Ce dimanche soir, Zone Interdite consacre son numéro à une réalité qui frappe la majorité du pays. Le magazine est diffusé en prime time sur M6 dès 21h10. Au sommaire : une enquête au long cours sur les déserts médicaux. Un état des lieux glaçant. Mais aussi un coup de projecteur sur ceux qui se battent pour ramener des soignants sur le terrain.
Une plongée dans le quotidien de ces soignants qui refusent d’abandonner les patients
Près de 90 % du territoire est aujourd’hui considéré comme un désert médical. Neuf millions de personnes vivent dans une zone sous-dotée. Trouver un médecin y relève du parcours du combattant. Beaucoup finissent par renoncer à se faire soigner. Pendant plusieurs mois, les équipes de Zone Interdite ont suivi soignants, élus et patients. Objectif : comprendre comment la France en est arrivée là. Et explorer les pistes qui émergent pour enrayer cette crise.
Direction d’abord Landéan, en Ille-et-Vilaine, où Christian Boidot, 76 ans, est le dernier médecin du village. Largement au-delà de l’âge de la retraite, il continue pourtant de suivre 3 000 patients, soit trois fois plus que la moyenne nationale. Pour tenir, il enchaîne des semaines de 80 heures, à l’image de ces médecins de campagne d’une autre époque, devenus presque introuvables en France.
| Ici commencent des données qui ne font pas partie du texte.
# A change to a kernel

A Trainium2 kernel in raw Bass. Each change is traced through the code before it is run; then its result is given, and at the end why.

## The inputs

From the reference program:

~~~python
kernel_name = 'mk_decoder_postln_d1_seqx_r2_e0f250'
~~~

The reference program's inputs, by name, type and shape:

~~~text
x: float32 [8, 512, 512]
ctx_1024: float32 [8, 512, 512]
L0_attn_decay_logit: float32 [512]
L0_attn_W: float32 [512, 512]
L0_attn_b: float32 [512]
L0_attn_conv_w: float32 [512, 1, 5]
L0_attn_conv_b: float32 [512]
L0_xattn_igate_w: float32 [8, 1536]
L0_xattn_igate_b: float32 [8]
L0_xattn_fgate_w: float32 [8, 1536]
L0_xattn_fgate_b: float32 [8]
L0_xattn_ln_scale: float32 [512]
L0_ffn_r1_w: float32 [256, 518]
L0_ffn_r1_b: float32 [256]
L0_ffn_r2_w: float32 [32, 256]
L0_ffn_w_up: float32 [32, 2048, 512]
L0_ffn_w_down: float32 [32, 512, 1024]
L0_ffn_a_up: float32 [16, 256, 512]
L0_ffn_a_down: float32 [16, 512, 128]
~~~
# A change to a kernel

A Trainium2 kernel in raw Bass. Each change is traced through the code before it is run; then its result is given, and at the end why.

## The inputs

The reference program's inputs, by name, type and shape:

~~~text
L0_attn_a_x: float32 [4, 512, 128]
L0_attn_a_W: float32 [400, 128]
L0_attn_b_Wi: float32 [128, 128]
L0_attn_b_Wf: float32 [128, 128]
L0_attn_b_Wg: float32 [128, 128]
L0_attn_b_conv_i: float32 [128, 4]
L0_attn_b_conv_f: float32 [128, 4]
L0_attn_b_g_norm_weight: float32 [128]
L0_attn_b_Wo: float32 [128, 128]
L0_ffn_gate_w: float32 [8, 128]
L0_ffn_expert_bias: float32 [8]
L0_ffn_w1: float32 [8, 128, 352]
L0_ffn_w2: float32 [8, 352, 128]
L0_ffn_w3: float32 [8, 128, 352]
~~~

Cap ensuite sur l’Indre, l’un des départements les moins dotés du pays. Jeanne y a été recrutée pour une mission bien particulière : convaincre de jeunes praticiens de venir s’y installer. Elle prépare une grande opération séduction lors du congrès annuel des internes en médecine, où une trentaine d’autres départements viendront eux aussi tenter leur chance. Une véritable foire au recrutement, où les territoires se livrent une concurrence féroce.
Dans la Creuse, à La Souterraine, Giuliana, 28 ans, vient de poser ses valises dans une toute nouvelle Maison de Santé. Mutualiser les coûts, mieux coordonner les soins, sortir de l’isolement : ces structures se multiplient pour rendre les zones rurales plus attractives. Maman d’un petit garçon, la jeune généraliste espère trouver un équilibre entre vie professionnelle et vie de famille. Mais entre les consultations et les gardes sur des kilomètres de routes, ses premiers mois s’annoncent rudes.
Cette pénurie a aussi des conséquences en chaîne sur l’hôpital. À Sisteron, dans les Alpes-de-Haute-Provence, l’urgentiste Sabrina, 61 ans, passe désormais la moitié de ses journées à traiter ce que l’on appelle de la « bobologie », faute de médecins de ville disponibles. Mais ce jour-là, une patiente arrive en pleine crise cardiaque. Sans cardiologue depuis plus d’un an, elle vient de faire un infarctus. Chaque seconde compte.
Dernier volet de l’enquête : les spécialités sinistrées. Si le gouvernement a relevé le numerus clausus en 2019, il faudra encore attendre près de dix ans pour en voir les effets. En attendant, certains domaines s’effondrent, à commencer par la dermatologie, où une partie des praticiens privilégie désormais les actes esthétiques, plus lucratifs. C’est le calvaire que vit Lauriane, en Normandie. Inquiète à cause d’un grain de beauté suspect, elle court après un rendez-vous depuis des années.
Magazine de sociétés présenté par Ophélie Meunier (2026).